[Stored data]
....

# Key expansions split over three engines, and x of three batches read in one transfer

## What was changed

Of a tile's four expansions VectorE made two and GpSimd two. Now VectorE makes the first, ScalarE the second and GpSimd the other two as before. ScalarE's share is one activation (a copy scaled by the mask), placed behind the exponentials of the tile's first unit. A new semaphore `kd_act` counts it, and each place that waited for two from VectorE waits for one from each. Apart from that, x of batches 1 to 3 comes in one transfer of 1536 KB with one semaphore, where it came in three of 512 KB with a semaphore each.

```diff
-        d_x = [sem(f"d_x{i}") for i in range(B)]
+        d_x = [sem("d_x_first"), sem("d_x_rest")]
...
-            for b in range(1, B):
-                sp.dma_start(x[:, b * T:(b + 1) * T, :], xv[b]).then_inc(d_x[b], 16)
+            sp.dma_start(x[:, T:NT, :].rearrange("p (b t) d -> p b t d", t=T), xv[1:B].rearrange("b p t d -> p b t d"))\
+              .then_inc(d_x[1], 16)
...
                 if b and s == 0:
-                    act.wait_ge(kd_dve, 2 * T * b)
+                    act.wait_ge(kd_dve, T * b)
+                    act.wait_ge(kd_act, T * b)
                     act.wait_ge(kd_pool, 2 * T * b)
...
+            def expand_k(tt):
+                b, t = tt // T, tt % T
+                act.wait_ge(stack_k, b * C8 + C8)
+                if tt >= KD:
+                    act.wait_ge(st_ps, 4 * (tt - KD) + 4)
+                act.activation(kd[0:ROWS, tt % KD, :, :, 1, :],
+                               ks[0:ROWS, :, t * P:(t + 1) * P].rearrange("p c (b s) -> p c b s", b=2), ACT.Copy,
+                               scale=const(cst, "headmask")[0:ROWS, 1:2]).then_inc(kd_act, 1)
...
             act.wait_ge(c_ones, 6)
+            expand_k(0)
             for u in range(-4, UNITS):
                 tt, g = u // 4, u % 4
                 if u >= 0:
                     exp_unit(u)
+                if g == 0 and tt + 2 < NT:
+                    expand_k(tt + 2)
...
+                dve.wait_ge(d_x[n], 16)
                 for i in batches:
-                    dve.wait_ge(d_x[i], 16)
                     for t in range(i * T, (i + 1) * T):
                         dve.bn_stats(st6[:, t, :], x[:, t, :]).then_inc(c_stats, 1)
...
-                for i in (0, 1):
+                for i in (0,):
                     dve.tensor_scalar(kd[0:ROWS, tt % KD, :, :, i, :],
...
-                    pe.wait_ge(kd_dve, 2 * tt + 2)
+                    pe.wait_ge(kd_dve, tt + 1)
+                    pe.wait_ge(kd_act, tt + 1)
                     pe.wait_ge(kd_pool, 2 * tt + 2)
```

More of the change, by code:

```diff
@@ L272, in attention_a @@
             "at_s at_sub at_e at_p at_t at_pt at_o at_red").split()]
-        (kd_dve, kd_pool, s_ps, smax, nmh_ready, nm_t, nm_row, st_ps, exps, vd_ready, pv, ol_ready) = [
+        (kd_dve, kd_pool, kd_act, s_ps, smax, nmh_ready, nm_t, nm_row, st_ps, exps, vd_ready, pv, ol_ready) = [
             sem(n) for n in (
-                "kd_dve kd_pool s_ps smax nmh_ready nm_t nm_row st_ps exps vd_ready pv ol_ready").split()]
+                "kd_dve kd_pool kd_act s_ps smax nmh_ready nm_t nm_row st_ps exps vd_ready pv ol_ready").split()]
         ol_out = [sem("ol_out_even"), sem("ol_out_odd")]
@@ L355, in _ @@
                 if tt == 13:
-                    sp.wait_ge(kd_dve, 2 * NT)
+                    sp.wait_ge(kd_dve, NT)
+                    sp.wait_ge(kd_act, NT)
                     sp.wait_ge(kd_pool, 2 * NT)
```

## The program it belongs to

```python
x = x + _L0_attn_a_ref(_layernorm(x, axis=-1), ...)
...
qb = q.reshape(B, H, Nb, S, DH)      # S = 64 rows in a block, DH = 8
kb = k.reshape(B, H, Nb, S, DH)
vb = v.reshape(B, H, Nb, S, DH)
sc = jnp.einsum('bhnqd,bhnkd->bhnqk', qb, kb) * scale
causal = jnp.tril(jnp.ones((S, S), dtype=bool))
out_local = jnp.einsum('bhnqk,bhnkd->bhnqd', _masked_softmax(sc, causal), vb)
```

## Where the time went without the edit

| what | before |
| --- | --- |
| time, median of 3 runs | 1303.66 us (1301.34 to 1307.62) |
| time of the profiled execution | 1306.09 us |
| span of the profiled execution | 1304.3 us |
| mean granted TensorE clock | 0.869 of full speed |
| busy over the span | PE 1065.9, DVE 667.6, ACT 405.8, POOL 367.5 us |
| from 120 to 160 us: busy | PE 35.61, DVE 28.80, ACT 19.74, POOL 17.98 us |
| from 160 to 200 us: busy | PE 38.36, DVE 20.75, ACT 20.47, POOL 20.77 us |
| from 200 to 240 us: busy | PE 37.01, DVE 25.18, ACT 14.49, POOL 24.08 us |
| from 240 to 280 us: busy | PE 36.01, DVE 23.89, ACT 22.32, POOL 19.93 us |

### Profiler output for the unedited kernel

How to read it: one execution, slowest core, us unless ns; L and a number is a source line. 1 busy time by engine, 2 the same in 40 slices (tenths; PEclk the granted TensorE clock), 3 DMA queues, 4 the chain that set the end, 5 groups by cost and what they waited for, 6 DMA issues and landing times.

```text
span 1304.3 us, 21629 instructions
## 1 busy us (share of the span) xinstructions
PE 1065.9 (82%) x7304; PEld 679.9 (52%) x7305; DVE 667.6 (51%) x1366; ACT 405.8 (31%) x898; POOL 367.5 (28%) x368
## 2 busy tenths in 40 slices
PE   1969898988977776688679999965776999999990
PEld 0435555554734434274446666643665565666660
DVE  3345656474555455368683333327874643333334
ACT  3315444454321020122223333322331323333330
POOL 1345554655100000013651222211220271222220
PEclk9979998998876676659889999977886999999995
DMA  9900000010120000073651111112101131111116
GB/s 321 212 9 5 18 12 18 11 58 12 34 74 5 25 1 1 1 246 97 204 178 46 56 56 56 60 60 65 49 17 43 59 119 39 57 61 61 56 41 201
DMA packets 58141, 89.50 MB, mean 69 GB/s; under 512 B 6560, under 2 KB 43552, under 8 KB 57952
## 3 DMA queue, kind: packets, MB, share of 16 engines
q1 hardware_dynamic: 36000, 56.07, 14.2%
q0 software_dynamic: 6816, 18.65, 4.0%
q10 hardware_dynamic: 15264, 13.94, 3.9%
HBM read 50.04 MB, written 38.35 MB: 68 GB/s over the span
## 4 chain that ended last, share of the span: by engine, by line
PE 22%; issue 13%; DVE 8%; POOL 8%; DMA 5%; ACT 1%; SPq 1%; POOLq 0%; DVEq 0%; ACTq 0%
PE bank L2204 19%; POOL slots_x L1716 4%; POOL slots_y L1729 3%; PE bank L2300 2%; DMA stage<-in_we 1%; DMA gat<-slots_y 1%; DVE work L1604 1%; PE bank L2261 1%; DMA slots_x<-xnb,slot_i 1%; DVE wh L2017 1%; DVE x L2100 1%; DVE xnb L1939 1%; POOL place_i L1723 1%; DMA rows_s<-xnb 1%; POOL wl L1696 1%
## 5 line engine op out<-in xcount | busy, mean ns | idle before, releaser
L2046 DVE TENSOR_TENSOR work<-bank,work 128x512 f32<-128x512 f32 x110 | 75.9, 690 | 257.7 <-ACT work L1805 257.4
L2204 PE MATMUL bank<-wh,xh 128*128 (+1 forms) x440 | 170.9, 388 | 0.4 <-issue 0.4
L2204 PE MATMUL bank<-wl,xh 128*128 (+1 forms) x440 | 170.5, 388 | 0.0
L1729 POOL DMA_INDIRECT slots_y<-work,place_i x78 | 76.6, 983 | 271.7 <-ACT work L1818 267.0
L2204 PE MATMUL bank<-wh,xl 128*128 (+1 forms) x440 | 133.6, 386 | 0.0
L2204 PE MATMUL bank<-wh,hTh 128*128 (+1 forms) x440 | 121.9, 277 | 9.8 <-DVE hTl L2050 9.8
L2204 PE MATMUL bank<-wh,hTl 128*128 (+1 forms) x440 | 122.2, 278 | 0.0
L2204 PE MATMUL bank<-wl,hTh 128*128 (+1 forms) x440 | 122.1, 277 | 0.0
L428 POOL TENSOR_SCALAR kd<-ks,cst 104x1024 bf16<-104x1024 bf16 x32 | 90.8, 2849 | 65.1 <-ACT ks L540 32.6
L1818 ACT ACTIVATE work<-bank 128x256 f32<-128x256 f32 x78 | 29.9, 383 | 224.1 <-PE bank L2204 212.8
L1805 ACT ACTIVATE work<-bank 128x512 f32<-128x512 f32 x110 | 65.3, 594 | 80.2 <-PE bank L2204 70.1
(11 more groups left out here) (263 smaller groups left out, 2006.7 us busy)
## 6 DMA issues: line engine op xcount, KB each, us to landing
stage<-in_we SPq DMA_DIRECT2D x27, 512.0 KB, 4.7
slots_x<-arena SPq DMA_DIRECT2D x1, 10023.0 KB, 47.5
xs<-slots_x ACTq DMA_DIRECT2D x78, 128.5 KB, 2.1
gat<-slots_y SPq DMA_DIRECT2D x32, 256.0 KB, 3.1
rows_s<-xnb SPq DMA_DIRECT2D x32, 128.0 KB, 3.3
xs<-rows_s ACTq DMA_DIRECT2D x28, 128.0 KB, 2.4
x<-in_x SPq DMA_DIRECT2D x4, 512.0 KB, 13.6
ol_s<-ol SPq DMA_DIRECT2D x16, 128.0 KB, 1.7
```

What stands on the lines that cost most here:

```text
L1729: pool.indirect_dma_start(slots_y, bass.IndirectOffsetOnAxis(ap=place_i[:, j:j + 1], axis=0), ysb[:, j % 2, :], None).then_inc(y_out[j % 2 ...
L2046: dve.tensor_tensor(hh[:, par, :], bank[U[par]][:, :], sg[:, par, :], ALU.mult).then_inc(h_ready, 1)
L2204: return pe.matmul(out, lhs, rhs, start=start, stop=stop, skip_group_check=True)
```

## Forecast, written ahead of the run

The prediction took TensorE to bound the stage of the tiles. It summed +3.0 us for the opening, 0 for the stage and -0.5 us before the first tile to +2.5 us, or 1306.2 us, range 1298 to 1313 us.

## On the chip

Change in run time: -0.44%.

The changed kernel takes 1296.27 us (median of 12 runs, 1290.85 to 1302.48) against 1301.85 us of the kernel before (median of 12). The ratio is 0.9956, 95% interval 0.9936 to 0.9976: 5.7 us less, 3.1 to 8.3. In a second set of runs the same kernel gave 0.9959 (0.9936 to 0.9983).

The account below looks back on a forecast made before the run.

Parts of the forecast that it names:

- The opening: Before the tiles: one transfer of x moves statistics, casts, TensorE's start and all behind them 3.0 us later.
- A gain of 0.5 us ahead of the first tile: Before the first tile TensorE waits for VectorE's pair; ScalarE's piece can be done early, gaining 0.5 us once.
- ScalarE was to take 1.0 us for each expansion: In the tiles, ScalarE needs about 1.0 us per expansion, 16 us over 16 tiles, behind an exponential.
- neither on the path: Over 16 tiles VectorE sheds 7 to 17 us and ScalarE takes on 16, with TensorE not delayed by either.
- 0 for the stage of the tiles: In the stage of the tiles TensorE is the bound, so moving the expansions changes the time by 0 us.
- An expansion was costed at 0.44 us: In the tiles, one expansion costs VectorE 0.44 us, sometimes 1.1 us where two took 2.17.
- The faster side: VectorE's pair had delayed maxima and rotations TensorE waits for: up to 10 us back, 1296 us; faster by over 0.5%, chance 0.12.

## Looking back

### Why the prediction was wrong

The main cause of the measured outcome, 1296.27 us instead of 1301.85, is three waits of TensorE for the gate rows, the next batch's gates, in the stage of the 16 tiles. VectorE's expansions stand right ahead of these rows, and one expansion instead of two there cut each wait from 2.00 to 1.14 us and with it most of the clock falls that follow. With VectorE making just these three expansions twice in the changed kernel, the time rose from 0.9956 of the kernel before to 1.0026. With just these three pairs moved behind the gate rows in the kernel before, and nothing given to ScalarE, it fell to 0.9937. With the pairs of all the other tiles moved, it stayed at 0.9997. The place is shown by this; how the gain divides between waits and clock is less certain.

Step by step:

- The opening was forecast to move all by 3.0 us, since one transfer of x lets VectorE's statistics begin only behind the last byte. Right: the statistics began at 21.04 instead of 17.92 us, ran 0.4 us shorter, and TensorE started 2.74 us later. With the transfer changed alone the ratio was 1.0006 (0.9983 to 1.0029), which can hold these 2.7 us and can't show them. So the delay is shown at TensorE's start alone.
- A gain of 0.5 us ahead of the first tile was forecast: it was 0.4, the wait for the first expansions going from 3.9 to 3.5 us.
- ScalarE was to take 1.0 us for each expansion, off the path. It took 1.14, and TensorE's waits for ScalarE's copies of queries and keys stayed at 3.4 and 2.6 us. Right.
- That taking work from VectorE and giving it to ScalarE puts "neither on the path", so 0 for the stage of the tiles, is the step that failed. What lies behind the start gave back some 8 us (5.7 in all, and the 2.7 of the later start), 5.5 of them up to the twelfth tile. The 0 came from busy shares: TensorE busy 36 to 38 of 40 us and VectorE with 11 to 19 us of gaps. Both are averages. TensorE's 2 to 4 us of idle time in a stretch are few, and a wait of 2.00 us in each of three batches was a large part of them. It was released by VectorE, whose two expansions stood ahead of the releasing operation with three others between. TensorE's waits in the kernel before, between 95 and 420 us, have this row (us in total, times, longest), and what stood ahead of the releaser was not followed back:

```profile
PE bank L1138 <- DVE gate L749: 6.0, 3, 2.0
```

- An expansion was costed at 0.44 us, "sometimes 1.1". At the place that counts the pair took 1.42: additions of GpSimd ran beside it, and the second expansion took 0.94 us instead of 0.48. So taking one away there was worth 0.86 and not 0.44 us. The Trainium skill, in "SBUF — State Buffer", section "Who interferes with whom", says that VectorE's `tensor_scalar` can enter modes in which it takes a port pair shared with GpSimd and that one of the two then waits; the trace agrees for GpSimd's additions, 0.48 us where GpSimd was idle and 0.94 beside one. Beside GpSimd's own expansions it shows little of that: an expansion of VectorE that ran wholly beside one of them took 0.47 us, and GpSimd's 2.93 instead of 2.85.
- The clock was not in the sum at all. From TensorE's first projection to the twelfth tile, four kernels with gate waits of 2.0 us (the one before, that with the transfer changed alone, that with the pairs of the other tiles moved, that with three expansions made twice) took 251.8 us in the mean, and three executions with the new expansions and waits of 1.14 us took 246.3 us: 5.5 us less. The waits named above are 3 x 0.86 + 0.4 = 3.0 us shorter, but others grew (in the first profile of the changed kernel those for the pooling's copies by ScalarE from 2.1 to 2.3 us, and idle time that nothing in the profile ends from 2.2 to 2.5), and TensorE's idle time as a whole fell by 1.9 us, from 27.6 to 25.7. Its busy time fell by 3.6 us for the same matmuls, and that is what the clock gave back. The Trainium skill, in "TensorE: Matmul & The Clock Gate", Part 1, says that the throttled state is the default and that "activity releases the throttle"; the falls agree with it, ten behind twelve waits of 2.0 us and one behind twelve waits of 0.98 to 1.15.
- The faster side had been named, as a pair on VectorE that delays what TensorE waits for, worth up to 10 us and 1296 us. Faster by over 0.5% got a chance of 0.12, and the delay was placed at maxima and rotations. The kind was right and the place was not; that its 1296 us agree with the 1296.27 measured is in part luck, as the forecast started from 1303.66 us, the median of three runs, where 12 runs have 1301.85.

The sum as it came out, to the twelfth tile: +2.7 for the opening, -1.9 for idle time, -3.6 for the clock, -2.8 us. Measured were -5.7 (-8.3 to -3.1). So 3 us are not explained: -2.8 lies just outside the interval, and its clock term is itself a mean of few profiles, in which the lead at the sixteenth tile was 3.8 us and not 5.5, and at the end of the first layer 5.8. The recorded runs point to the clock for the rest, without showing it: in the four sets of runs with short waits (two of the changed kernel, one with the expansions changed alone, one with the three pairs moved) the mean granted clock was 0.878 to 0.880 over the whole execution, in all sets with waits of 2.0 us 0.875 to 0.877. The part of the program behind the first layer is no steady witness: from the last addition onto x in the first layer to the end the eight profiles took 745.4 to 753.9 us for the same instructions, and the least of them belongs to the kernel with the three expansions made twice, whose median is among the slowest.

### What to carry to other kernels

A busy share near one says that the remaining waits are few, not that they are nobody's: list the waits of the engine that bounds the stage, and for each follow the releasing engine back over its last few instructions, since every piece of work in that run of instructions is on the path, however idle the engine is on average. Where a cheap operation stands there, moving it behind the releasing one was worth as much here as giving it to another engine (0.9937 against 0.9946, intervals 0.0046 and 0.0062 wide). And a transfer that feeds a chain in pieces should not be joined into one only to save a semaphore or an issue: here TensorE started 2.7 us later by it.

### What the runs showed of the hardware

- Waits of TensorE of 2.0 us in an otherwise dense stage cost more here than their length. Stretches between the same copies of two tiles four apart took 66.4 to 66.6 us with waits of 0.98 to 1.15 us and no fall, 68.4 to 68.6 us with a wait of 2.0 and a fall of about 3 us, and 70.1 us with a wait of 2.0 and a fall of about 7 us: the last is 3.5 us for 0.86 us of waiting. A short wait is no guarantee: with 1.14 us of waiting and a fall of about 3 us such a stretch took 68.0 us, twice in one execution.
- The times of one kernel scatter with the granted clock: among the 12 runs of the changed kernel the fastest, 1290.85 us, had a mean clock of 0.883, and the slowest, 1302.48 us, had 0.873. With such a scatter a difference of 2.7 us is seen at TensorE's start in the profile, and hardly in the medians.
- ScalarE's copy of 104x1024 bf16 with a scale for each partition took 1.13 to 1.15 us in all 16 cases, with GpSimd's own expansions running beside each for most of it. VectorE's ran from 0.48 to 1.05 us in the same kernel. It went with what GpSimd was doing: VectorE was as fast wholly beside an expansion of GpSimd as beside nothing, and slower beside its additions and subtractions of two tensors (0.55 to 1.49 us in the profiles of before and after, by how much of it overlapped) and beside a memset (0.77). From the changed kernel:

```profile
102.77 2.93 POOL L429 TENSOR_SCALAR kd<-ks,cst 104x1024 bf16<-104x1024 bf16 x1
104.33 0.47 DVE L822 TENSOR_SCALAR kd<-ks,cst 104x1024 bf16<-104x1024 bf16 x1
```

....

Problem to solve:
Check each line above for the word "profiled" and copy every line that has it.

Result of this exercise:
| time of the profiled execution | 1306.09 us |
| span of the profiled execution | 1304.3 us |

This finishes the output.